PROVIDED DATA →
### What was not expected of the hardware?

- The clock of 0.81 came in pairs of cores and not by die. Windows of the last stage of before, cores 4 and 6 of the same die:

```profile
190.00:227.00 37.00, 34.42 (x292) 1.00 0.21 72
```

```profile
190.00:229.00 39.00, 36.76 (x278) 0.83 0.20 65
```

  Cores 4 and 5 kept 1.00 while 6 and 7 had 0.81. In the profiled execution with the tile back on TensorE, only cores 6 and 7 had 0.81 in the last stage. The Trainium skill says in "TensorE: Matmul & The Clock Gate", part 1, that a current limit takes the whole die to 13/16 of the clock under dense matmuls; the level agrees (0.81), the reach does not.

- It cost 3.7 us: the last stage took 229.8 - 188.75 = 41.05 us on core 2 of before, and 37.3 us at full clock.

---

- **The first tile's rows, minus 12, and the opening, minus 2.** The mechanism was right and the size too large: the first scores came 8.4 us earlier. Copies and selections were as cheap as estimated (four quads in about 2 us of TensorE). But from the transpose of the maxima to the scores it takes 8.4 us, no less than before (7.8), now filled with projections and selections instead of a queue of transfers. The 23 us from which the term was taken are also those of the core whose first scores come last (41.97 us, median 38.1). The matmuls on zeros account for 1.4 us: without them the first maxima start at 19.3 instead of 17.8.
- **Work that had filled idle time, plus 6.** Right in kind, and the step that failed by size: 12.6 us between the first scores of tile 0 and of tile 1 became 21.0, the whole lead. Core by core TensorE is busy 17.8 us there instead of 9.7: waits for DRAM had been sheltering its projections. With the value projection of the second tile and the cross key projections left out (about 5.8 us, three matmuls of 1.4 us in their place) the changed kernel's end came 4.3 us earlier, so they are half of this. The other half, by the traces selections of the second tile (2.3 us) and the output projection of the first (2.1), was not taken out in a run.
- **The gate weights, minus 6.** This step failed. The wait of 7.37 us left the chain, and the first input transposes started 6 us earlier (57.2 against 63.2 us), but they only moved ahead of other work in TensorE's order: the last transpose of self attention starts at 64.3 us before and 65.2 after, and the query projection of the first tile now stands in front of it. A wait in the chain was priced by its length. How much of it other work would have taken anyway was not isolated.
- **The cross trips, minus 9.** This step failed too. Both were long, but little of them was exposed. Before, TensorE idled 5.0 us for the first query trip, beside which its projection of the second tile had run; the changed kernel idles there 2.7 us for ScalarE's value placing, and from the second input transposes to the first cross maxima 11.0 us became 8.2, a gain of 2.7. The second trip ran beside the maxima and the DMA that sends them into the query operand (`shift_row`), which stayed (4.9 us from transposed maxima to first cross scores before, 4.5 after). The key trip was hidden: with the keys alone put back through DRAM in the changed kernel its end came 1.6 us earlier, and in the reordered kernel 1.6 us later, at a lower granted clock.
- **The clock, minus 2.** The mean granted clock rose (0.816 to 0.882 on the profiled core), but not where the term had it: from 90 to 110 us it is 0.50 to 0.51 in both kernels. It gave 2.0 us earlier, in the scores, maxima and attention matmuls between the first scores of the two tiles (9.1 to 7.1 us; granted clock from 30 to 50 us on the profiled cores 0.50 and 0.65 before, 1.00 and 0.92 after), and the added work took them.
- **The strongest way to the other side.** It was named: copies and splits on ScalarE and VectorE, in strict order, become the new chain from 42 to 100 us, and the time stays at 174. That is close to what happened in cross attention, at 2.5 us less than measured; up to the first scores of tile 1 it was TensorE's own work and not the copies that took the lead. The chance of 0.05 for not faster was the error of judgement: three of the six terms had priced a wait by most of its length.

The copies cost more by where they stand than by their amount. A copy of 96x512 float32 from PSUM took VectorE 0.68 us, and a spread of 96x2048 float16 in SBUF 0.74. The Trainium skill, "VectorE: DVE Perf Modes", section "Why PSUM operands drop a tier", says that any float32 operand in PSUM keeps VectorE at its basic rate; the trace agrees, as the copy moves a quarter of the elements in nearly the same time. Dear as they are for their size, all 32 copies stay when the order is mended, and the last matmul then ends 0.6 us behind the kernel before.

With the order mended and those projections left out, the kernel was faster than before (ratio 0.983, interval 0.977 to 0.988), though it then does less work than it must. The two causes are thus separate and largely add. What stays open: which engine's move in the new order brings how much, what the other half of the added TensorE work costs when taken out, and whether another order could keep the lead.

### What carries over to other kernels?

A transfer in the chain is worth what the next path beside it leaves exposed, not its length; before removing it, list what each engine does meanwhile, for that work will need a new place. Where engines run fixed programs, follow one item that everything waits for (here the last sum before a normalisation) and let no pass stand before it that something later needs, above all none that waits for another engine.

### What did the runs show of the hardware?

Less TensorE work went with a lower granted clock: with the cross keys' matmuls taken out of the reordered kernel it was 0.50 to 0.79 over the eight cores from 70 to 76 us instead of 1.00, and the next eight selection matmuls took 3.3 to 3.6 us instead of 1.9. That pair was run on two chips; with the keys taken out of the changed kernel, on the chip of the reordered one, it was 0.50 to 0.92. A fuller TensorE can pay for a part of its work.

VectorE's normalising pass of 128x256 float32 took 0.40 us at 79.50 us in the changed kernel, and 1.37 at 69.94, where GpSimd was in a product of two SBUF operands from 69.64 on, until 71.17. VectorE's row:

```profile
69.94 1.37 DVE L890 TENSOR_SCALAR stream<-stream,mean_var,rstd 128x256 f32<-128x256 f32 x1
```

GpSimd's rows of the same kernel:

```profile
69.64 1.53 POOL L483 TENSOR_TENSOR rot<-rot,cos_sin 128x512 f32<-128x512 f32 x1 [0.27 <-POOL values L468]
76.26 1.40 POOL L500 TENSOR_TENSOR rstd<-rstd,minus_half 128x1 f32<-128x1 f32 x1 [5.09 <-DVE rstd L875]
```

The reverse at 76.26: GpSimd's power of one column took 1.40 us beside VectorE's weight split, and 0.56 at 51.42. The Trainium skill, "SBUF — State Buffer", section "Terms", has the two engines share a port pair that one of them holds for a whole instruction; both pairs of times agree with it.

WHAT TO PRODUCE →
Look through the material above. Copy each line where the word "much" appears.

ANSWER TO THIS PROBLEM →
- **The gate weights, minus 6.** This step failed. The wait of 7.37 us left the chain, and the first input transposes started 6 us earlier (57.2 against 63.2 us), but they only moved ahead of other work in TensorE's order: the last transpose of self attention starts at 64.3 us before and 65.2 after, and the query projection of the first tile now stands in front of it. A wait in the chain was priced by its length. How much of it other work would have taken anyway was not isolated.
With the order mended and those projections left out, the kernel was faster than before (ratio 0.983, interval 0.977 to 0.988), though it then does less work than it must. The two causes are thus separate and largely add. What stays open: which engine's move in the new order brings how much, what the other half of the added TensorE work costs when taken out, and whether another order could keep the lead.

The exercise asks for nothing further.